Generative Speech Recognition Error Correction with Large Language Models and Task-Activating Prompting
Chao-Han Huck Yang, Yile Gu, Yi-Chieh Liu, Shalini Ghosh, Ivan Bulyko, Andreas Stolcke
TL;DR
The paper addresses improving ASR output by using large language models as post-processors for rescoring and error correction without full fine-tuning. It introduces two pipelines: Pipeline 1 combines LLM-driven error correction with a standard rescoring model, while Pipeline 2 uses Task-Activating Prompting (TAP) to prompt frozen LLMs to perform rescoring directly, leveraging zero-/few-shot in-context learning.
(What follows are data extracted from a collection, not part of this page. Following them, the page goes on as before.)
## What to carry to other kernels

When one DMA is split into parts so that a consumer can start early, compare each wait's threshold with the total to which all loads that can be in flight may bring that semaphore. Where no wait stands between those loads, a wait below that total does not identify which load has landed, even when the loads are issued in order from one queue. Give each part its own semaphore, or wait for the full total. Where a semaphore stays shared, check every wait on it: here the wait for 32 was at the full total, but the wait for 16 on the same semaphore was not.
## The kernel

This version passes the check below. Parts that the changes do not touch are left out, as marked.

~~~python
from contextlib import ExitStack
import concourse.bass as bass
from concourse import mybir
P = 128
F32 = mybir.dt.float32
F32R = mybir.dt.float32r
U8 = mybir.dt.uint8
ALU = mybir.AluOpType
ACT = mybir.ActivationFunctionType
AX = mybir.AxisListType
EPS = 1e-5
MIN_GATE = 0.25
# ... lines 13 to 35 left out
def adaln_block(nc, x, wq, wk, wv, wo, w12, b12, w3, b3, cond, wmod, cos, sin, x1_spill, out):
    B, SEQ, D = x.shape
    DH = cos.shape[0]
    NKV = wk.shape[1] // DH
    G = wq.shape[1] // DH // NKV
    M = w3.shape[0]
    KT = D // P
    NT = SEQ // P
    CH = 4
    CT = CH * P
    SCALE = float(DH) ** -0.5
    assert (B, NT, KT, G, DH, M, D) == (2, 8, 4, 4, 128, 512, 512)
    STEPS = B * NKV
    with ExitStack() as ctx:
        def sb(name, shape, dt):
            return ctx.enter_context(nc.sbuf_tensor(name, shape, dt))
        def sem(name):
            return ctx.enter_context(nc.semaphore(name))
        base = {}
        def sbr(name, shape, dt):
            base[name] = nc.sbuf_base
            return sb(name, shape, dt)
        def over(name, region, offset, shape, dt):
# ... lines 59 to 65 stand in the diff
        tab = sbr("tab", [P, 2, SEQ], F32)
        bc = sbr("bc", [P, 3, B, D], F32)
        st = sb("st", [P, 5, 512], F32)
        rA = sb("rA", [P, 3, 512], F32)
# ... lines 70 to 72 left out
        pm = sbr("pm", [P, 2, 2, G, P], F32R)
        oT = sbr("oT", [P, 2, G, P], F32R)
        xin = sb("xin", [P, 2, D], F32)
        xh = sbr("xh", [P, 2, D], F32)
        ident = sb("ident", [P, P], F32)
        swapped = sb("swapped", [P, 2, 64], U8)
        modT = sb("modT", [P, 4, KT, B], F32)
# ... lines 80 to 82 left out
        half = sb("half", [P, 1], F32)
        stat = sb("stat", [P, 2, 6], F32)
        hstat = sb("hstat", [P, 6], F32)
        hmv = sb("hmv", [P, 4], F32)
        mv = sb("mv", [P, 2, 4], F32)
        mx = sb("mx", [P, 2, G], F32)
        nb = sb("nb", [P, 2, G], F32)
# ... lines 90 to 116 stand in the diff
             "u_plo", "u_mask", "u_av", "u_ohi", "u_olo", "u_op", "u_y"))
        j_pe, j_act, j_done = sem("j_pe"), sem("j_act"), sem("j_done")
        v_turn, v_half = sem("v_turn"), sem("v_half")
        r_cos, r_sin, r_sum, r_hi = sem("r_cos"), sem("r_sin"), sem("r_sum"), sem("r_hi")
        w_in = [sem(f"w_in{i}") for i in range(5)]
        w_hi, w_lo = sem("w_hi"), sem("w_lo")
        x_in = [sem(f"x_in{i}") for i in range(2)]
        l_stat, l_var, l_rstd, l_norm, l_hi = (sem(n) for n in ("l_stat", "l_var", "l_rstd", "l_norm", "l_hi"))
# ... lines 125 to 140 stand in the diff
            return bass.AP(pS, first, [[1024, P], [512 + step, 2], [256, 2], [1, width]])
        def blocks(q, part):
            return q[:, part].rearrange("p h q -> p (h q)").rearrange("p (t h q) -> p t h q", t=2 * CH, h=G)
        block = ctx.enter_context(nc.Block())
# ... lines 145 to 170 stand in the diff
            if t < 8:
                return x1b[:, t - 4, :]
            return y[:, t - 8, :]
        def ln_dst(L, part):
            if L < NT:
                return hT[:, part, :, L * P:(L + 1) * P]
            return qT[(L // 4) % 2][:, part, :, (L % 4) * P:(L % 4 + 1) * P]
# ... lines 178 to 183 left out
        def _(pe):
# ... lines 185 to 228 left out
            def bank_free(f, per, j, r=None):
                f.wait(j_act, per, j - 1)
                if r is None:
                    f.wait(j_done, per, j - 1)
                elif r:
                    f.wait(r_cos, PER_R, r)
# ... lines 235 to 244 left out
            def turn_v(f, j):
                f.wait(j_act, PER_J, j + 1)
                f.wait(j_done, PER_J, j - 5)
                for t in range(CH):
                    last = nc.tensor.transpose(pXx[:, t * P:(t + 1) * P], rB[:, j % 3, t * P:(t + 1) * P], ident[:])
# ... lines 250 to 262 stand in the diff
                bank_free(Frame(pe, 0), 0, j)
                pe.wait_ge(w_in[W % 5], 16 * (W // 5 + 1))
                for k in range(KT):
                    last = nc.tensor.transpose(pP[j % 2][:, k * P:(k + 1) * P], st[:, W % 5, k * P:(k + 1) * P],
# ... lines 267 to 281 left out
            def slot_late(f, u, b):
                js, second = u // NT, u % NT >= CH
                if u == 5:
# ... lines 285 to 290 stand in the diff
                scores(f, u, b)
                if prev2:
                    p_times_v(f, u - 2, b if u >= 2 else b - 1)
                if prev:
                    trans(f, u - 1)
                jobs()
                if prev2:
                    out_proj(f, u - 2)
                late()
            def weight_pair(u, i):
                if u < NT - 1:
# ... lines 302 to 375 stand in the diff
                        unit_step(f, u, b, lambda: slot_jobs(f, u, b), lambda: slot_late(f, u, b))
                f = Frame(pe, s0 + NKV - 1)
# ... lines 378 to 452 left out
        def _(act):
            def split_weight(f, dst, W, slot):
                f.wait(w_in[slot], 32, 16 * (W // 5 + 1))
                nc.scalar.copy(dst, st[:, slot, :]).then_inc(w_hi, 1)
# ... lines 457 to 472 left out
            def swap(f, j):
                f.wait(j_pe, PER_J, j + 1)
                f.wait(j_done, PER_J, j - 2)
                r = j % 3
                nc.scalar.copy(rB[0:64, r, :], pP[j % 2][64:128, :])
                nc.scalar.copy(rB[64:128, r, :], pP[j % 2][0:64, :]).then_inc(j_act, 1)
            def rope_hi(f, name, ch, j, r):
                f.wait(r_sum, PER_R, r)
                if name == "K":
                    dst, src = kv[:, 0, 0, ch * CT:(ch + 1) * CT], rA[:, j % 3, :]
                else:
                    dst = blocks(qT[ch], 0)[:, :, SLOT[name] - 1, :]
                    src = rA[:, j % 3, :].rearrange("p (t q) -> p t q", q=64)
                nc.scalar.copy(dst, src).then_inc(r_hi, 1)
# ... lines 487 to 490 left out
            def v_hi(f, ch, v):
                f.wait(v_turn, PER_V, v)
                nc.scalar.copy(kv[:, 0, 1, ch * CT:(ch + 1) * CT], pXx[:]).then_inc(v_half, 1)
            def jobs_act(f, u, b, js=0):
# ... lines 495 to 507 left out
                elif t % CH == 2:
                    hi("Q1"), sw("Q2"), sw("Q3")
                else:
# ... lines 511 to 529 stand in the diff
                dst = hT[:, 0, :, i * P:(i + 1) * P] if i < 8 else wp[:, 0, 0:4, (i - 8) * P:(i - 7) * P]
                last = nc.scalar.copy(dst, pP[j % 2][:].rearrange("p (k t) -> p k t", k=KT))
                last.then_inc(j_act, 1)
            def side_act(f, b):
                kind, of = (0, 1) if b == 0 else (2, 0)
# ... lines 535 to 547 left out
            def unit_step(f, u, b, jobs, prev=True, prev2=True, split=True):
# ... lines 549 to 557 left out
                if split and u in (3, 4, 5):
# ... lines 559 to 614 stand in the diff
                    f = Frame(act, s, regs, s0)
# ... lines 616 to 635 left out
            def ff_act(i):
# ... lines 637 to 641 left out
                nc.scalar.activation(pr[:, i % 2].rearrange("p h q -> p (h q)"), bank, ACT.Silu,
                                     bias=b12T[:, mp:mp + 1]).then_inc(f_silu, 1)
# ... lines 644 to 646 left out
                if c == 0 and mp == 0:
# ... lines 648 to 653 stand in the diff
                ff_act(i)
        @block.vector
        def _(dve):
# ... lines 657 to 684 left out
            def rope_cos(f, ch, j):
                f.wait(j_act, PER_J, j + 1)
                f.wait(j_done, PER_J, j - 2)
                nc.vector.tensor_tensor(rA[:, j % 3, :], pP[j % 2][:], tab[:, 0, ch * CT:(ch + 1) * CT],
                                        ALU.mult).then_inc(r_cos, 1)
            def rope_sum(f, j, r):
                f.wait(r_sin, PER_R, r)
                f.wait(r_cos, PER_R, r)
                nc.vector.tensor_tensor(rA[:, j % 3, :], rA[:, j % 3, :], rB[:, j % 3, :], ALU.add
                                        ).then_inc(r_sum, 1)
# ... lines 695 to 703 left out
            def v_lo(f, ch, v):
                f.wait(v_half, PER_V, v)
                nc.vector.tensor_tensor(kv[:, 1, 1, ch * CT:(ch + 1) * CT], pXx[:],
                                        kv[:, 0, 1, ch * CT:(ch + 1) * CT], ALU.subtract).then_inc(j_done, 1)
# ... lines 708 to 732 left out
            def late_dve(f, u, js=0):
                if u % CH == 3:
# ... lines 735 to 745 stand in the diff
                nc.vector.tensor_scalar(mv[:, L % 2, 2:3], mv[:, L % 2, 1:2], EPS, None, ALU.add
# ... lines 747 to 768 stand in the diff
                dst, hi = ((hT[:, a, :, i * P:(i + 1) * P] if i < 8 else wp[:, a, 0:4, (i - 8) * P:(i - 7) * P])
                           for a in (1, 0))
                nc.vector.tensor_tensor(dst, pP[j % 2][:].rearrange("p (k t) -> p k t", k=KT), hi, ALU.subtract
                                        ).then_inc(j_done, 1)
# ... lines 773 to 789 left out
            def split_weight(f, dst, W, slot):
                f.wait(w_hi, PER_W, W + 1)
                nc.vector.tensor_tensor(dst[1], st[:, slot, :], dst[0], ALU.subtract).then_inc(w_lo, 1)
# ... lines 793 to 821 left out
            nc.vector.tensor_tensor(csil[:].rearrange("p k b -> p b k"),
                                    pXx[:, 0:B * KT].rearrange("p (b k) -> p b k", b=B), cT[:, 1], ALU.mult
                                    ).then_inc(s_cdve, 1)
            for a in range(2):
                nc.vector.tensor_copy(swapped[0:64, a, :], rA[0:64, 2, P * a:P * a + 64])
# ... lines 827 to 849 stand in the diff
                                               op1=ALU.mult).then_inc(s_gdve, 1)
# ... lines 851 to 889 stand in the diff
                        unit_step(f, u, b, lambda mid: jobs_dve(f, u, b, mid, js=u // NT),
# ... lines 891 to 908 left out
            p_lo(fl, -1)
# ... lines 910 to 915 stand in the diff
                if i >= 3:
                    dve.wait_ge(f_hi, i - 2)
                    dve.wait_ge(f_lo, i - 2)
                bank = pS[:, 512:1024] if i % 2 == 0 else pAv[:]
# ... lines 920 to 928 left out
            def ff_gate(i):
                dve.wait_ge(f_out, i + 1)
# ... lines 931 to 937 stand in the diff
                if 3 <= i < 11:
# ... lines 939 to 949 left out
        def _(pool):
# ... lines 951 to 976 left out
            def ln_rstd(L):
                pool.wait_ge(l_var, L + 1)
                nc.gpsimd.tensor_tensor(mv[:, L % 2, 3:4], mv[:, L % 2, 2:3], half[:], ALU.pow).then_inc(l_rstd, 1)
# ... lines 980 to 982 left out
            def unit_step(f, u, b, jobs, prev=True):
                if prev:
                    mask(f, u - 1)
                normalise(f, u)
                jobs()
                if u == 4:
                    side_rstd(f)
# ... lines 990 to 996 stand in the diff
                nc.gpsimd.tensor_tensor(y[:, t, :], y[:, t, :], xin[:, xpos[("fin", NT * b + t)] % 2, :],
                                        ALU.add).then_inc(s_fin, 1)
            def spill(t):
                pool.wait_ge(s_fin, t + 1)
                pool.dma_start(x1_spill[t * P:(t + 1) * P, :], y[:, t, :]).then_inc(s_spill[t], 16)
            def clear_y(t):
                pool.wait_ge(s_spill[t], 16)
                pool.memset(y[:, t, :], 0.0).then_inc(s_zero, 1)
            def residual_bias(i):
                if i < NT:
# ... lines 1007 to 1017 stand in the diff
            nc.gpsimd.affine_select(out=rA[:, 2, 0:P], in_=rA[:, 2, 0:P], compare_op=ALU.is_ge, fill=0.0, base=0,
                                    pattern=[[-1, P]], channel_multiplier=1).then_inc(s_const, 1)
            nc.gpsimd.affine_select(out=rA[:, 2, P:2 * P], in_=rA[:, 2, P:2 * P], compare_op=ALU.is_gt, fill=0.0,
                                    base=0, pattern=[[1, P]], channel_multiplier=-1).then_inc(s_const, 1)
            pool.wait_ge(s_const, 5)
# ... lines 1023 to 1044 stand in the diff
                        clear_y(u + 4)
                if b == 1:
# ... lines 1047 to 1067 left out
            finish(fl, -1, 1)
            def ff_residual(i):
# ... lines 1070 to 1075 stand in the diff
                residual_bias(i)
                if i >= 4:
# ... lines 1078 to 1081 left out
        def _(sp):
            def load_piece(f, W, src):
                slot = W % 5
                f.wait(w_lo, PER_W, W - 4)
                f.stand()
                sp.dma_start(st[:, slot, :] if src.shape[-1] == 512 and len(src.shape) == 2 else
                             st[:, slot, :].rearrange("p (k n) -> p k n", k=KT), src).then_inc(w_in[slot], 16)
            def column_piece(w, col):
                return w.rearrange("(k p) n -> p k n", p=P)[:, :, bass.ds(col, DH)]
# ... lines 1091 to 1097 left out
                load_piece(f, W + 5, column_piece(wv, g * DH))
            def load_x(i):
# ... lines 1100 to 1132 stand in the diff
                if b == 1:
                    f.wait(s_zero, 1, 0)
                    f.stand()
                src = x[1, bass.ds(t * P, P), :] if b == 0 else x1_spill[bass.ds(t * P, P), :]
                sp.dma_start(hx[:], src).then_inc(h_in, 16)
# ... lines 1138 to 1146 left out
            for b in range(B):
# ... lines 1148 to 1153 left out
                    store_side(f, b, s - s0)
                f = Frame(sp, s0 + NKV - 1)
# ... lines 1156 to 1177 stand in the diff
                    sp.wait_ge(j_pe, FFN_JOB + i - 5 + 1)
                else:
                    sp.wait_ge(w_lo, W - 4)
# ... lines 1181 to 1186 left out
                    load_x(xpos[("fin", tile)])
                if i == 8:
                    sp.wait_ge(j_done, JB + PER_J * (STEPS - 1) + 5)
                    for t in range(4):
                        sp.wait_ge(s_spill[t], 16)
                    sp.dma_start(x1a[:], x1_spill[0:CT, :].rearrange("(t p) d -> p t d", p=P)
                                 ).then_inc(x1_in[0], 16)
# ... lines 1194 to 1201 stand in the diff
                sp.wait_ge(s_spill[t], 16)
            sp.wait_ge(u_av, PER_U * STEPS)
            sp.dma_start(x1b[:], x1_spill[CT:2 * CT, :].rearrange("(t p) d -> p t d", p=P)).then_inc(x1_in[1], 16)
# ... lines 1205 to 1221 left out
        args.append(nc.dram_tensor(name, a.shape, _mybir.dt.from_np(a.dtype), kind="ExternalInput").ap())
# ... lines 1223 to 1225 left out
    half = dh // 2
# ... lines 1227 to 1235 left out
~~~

The study compares multiple prompting strategies, including zero-shot domain hints and chain-of-thought reasoning, as well as a Hypotheses-to-Transcription loss to enable limited fine-tuning with adapters, showing that LLMs can outperform domain-tuned LMs on ATIS and WSJ when properly prompted. Findings indicate that larger models (e.g., InstructGPT) with TAP and reasoning prompts yield substantial WER reductions, with additional gains from few-shot demonstrations and parameter-efficient adapters; even without fine-tuning, the LLMs demonstrate strong generalization, though results remain below the N-best oracle. The work highlights the practical potential of cloud-based LLM post-processing for ASR and opens paths to further improvements by integrating acoustic representations into LLMs.
Abstract
We explore the ability of large language models (LLMs) to act as speech recognition post-processors that perform rescoring and error correction. Our first focus is on instruction prompting to let LLMs perform these task without fine-tuning, for which we evaluate different prompting schemes, both zero- and few-shot in-context learning, and a novel task activation prompting method that combines causal instructions and demonstration to increase its context windows. Next, we show that rescoring only by in-context learning with frozen LLMs achieves results that are competitive with rescoring by domain-tuned LMs, using a pretrained first-pass recognition system and rescoring output on two out-of-domain tasks (ATIS and WSJ). By combining prompting techniques with fine-tuning we achieve error rates below the N-best oracle level, showcasing the generalization power of the LLMs.